PROBLEM DETAILS: Read the entries below and pull out each line with the string "overwrite".

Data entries
<<<<

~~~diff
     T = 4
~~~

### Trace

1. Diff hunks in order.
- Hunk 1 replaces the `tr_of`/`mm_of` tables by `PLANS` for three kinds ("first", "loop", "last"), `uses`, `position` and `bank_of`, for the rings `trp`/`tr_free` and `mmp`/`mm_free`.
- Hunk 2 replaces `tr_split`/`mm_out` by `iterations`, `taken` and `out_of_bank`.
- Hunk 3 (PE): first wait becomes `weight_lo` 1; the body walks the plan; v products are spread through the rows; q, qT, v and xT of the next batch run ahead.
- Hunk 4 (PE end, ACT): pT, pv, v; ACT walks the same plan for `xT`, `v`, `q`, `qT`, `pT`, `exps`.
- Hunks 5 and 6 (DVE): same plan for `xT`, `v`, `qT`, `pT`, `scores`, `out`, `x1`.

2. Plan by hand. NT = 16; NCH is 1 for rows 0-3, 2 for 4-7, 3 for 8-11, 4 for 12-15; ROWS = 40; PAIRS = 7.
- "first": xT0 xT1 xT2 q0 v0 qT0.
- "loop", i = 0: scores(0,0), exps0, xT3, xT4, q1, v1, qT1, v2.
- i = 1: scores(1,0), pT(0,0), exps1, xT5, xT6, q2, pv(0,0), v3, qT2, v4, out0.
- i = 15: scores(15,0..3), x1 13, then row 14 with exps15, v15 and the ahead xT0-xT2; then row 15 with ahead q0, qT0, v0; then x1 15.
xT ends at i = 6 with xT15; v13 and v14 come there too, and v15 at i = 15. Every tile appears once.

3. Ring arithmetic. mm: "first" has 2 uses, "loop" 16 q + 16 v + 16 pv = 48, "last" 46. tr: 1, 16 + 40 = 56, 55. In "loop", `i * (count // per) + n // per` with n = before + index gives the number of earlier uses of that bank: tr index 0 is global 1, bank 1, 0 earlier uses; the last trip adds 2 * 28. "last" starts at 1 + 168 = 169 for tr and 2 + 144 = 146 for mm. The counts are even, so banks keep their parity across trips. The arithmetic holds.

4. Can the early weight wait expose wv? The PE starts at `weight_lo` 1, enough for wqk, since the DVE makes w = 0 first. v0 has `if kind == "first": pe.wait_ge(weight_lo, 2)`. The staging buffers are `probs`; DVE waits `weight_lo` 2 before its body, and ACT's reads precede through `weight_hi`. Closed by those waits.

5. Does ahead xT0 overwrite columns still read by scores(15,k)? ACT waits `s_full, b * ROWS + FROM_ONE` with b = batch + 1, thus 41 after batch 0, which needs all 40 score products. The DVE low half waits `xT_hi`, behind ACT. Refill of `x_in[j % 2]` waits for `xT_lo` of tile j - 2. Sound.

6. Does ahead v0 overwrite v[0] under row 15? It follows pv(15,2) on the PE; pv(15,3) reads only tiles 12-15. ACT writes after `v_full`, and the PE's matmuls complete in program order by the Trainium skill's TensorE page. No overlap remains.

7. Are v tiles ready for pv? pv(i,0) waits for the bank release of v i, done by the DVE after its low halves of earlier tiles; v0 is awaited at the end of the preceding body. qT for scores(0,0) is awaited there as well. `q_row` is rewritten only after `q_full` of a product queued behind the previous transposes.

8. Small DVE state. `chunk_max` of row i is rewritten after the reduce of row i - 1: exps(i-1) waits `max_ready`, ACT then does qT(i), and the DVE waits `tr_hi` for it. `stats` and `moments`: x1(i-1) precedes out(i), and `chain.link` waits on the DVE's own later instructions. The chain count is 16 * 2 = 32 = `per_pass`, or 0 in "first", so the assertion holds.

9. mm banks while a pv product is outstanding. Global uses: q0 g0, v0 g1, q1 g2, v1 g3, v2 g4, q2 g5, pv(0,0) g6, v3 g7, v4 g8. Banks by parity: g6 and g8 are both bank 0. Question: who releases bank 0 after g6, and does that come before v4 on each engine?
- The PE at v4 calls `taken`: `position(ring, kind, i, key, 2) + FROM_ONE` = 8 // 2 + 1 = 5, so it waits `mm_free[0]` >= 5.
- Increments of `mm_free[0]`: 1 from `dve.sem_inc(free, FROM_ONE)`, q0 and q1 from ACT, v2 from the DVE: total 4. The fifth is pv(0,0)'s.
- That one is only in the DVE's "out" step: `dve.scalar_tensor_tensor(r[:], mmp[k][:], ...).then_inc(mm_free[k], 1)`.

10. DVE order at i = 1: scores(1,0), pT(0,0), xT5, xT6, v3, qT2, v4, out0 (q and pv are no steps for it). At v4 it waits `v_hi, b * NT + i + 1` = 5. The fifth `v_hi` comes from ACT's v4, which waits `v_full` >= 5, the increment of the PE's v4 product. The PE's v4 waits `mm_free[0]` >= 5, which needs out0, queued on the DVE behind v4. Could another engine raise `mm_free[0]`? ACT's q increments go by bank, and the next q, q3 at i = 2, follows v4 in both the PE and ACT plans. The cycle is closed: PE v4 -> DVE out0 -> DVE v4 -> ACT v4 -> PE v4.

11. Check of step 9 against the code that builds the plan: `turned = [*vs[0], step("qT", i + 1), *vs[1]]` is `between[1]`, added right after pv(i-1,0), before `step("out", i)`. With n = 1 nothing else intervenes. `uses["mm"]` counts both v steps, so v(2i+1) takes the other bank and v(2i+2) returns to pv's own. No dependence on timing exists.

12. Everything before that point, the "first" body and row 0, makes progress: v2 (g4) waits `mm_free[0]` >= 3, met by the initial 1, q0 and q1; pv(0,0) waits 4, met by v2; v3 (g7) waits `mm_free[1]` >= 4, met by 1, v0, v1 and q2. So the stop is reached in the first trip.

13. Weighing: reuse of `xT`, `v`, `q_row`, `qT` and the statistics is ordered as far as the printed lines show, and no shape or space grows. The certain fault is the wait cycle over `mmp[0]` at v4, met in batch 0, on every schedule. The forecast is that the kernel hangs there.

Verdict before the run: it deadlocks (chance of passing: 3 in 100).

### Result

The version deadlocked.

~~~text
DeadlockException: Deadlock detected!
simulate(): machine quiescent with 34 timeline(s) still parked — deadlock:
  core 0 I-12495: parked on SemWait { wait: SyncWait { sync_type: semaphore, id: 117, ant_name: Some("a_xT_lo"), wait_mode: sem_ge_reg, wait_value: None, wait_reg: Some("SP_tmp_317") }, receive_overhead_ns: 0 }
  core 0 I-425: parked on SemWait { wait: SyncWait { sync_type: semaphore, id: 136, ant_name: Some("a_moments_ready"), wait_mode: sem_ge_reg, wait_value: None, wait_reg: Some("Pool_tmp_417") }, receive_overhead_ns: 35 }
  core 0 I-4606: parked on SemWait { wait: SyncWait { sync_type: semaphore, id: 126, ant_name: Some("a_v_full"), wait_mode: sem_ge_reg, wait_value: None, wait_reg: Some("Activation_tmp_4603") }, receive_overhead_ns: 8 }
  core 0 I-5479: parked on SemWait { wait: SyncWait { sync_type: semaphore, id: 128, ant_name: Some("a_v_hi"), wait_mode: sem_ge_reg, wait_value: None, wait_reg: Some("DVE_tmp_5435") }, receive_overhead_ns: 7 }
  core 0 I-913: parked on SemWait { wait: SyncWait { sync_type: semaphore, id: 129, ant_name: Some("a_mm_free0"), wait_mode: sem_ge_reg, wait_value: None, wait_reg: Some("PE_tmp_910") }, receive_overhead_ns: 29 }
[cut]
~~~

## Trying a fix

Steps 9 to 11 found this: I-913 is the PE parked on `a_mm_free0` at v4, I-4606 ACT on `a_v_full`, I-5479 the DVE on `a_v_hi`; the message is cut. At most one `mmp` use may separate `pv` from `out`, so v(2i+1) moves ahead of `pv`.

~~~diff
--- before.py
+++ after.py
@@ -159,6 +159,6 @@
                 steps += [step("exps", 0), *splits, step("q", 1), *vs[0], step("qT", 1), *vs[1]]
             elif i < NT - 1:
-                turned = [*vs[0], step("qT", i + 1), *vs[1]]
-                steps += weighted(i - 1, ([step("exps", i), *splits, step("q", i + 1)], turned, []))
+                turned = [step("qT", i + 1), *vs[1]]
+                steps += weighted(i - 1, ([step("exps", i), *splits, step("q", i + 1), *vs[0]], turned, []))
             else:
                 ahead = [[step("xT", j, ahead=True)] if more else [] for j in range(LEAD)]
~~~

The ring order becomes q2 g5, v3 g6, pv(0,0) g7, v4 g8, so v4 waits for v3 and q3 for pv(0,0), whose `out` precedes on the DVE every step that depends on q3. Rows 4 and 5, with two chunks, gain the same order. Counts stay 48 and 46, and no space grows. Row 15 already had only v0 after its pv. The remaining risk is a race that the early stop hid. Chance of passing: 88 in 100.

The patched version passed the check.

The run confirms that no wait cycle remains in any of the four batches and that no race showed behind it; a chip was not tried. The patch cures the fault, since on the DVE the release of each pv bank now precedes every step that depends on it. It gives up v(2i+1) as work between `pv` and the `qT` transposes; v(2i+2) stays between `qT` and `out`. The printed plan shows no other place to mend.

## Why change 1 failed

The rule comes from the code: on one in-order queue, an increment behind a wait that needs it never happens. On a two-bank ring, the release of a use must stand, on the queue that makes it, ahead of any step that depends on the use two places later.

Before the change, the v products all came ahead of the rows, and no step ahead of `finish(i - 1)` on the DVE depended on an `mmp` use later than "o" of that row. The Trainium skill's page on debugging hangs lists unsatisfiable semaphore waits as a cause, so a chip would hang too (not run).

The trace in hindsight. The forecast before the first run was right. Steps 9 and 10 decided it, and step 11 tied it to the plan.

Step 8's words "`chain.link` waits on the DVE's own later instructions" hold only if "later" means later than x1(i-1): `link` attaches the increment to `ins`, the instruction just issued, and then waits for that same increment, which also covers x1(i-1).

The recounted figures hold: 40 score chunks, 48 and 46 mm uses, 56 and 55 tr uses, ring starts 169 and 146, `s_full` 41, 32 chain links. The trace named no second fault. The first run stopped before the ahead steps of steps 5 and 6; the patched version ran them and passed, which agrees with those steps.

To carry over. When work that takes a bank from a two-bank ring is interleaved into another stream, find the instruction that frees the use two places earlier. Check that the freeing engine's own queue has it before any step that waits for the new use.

>>>>

RESPONSE BELOW:
5. Does ahead xT0 overwrite columns still read by scores(15,k)? ACT waits `s_full, b * ROWS + FROM_ONE` with b = batch + 1, thus 41 after batch 0, which needs all 40 score products. The DVE low half waits `xT_hi`, behind ACT. Refill of `x_in[j % 2]` waits for `xT_lo` of tile j - 2. Sound.
6. Does ahead v0 overwrite v[0] under row 15? It follows pv(15,2) on the PE; pv(15,3) reads only tiles 12-15. ACT writes after `v_full`, and the PE's matmuls complete in program order by the Trainium skill's TensorE page. No overlap remains.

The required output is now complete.